START Data for processing
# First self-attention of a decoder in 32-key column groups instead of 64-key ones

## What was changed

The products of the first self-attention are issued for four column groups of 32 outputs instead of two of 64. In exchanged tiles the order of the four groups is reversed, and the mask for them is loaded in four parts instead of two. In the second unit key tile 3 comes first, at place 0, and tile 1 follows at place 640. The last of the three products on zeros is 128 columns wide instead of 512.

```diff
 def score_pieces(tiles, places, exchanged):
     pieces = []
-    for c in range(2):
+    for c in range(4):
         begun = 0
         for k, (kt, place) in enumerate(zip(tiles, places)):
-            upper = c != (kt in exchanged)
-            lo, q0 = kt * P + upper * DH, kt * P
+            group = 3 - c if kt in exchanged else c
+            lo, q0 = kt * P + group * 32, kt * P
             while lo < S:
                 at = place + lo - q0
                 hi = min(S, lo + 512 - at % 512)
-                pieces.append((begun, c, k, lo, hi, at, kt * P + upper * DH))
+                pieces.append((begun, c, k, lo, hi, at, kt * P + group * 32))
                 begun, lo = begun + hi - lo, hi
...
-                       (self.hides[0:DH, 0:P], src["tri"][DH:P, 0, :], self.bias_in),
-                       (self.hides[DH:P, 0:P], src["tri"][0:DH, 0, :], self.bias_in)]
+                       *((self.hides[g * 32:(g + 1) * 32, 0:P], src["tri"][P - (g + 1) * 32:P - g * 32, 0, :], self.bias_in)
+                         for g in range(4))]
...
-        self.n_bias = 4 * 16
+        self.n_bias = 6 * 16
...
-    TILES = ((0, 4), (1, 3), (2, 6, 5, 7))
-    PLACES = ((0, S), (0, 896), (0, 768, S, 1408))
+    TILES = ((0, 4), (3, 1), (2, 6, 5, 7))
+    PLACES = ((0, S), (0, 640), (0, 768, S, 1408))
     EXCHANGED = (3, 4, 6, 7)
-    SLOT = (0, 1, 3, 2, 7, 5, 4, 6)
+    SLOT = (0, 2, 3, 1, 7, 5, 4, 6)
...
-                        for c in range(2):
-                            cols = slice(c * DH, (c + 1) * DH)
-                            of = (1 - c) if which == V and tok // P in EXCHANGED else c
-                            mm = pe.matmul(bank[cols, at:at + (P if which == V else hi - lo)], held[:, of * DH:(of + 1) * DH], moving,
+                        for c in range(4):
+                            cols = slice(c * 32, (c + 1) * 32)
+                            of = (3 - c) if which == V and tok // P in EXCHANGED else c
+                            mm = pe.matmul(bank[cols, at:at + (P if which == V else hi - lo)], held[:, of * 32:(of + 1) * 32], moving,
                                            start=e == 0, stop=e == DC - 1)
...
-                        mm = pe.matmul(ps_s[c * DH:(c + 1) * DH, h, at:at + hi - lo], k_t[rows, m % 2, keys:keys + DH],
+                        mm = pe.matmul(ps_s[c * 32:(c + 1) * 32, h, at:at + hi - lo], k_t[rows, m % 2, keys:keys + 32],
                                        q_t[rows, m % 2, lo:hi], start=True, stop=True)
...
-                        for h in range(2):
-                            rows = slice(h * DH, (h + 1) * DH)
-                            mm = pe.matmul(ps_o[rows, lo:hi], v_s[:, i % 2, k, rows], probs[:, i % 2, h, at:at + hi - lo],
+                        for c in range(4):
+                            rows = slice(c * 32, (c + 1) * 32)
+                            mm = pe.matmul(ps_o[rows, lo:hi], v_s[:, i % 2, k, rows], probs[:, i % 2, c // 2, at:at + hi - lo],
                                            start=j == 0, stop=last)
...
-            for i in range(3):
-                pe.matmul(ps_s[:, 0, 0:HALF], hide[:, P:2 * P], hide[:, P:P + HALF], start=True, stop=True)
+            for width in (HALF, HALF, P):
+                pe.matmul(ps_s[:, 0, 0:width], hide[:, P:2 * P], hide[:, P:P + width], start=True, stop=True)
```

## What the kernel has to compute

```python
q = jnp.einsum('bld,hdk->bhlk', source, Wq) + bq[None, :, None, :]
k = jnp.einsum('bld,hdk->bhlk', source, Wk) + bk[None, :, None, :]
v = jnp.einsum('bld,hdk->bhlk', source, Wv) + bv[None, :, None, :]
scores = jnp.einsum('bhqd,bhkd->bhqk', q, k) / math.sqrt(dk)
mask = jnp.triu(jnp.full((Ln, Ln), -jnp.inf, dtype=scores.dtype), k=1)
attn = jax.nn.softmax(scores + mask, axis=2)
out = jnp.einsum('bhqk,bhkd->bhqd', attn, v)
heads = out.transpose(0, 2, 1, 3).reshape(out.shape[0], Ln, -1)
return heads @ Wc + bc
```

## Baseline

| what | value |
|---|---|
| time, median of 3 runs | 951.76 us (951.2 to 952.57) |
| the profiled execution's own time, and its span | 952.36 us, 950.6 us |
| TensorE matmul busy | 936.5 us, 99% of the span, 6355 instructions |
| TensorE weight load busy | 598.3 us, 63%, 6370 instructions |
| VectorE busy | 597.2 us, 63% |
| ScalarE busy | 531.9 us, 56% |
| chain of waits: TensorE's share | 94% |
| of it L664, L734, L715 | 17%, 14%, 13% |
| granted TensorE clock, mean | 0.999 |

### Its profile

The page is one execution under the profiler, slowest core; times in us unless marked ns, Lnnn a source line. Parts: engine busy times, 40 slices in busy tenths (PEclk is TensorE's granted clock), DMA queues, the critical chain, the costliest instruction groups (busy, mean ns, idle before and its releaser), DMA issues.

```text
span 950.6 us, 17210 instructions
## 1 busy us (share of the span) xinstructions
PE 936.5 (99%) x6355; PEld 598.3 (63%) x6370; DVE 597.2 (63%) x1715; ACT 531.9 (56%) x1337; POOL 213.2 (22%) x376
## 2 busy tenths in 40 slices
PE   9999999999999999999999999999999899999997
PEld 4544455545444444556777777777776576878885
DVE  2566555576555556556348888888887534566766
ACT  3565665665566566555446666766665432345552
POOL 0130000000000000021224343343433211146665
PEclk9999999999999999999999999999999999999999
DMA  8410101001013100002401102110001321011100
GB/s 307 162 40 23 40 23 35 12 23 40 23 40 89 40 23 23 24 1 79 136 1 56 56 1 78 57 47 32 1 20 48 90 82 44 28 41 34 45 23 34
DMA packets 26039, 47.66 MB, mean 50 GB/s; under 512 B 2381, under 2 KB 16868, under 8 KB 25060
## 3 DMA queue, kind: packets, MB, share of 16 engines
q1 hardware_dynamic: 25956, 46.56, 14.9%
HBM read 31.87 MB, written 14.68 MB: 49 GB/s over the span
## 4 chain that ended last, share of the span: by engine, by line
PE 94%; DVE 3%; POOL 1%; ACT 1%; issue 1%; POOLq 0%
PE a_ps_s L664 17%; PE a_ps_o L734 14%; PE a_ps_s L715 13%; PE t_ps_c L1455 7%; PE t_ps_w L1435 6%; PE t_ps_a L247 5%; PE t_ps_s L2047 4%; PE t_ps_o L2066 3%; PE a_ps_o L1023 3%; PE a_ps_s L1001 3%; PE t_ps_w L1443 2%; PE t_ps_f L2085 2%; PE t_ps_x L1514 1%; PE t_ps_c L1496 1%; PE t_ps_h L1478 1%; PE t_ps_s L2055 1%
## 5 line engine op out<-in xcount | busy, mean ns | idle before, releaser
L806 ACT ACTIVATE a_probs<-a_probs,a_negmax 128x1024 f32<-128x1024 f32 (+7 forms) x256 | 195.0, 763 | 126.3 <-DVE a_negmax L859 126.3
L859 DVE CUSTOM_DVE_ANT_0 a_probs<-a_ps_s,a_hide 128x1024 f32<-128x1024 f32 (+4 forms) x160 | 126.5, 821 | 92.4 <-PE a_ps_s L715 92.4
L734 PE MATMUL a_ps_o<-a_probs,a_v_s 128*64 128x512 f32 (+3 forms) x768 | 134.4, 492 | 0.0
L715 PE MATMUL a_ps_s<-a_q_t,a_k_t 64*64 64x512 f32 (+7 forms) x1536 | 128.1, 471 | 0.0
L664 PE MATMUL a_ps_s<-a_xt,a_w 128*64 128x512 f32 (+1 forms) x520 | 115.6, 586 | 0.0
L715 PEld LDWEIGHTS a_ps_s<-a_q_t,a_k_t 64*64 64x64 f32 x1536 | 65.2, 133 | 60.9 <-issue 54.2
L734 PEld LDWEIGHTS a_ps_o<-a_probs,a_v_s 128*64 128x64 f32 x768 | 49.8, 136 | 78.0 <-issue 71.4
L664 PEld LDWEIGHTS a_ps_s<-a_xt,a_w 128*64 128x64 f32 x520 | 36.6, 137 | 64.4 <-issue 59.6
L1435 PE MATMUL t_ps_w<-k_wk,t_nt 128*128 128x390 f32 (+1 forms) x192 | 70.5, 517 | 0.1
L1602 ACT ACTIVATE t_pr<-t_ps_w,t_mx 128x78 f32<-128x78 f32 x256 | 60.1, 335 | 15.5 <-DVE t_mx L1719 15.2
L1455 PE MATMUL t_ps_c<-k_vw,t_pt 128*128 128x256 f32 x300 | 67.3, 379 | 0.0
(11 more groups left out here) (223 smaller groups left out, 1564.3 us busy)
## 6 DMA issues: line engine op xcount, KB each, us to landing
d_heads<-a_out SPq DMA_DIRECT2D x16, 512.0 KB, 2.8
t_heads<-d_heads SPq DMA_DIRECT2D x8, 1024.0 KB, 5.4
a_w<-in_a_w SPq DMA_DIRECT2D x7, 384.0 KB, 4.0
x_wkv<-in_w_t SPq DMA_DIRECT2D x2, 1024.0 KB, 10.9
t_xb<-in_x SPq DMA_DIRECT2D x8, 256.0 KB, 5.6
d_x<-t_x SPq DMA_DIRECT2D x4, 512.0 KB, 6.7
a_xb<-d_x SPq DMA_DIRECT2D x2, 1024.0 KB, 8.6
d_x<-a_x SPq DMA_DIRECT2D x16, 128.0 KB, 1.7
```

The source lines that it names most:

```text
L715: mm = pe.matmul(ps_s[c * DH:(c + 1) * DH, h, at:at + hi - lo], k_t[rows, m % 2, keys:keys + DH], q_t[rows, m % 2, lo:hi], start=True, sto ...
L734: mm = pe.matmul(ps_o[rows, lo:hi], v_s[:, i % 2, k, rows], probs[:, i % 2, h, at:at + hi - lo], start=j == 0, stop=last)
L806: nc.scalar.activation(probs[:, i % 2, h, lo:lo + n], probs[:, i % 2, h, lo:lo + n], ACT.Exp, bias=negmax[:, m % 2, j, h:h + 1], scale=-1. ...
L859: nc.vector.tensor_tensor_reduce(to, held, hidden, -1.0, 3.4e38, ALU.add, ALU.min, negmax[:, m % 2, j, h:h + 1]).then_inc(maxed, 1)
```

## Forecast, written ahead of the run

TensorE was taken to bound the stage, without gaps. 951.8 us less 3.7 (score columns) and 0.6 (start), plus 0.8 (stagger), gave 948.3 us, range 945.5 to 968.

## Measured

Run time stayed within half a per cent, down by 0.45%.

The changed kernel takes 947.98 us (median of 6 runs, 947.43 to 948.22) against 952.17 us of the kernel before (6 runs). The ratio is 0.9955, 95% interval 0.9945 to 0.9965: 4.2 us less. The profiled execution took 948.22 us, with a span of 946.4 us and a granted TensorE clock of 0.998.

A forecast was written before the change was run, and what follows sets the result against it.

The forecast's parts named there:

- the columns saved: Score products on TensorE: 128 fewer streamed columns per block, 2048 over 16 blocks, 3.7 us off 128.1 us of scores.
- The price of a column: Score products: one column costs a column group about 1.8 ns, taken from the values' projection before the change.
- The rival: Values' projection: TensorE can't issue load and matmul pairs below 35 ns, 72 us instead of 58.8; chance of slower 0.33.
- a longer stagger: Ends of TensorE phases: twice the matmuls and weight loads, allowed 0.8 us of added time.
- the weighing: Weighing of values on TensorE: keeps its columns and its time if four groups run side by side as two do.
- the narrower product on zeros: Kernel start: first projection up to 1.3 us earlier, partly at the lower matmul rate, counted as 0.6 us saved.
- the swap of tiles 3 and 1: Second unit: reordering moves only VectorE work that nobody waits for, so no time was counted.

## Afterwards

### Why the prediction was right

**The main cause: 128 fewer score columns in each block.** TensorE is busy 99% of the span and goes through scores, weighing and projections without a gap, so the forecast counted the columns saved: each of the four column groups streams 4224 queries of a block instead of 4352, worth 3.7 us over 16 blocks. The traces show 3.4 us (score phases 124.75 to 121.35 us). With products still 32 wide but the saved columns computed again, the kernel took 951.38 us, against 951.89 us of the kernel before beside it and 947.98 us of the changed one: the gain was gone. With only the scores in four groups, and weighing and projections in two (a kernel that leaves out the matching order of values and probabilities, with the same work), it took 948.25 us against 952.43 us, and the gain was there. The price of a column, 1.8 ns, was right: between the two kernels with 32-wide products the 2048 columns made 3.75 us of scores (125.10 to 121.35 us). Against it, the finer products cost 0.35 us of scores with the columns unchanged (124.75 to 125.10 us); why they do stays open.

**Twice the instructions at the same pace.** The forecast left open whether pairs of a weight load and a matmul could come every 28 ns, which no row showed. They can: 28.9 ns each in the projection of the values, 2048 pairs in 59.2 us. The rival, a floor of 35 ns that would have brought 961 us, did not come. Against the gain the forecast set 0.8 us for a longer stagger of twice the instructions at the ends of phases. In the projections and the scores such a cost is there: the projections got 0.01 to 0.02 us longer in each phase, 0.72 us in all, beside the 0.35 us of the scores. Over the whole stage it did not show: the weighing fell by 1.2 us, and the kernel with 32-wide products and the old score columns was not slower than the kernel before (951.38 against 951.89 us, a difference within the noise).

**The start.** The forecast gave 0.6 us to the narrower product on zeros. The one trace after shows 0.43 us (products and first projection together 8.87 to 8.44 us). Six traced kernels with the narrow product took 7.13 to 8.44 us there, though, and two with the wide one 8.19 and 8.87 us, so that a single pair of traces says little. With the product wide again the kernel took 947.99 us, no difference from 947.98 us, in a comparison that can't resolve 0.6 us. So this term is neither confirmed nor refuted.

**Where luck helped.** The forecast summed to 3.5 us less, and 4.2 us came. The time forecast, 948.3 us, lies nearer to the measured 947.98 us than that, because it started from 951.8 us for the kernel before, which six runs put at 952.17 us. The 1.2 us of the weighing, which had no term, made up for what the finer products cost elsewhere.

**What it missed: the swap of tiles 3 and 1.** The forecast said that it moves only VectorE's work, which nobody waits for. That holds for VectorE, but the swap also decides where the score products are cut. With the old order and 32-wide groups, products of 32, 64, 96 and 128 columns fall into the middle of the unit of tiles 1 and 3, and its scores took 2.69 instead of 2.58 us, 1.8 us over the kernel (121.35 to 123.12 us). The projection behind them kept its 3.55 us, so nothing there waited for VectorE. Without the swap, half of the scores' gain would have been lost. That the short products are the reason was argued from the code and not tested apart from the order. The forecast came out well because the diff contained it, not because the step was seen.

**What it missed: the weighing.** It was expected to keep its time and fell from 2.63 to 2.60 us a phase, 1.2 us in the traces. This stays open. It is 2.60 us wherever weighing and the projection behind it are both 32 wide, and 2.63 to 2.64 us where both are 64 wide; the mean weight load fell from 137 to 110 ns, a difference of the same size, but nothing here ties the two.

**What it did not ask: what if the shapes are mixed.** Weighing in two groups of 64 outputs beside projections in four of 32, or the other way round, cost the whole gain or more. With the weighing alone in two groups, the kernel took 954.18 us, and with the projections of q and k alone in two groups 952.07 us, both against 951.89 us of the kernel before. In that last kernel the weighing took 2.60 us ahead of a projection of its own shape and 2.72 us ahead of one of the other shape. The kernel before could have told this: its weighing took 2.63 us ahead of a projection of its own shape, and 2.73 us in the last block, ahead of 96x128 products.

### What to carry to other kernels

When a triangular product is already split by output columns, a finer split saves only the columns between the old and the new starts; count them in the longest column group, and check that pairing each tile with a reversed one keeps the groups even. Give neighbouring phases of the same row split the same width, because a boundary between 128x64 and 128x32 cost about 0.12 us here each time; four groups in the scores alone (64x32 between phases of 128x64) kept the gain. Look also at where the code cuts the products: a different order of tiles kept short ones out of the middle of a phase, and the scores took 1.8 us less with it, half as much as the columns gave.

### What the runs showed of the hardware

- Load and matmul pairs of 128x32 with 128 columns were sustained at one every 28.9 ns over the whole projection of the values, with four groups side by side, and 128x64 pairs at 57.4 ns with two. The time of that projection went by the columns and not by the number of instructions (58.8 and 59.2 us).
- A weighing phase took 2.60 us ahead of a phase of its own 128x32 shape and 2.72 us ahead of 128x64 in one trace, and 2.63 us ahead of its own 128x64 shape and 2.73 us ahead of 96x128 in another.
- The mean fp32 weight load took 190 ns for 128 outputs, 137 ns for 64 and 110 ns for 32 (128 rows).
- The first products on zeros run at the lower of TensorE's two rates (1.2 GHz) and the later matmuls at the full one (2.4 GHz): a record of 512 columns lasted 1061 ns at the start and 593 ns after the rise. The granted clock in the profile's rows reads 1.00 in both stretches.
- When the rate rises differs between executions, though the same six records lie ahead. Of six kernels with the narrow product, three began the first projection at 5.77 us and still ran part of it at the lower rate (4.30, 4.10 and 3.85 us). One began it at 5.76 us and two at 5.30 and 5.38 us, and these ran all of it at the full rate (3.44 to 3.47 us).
END Data for processing
_Task statement_
Return a copy of each line of the material that holds the word "attention".

_Output for this exercise_
# First self-attention of a decoder in 32-key column groups instead of 64-key ones
The products of the first self-attention are issued for four column groups of 32 outputs instead of two of 64. In exchanged tiles the order of the four groups is reversed, and the mask for them is loaded in four parts instead of two. In the second unit key tile 3 comes first, at place 0, and tile 1 follows at place 640. The last of the three products on zeros is 128 columns wide instead of 512.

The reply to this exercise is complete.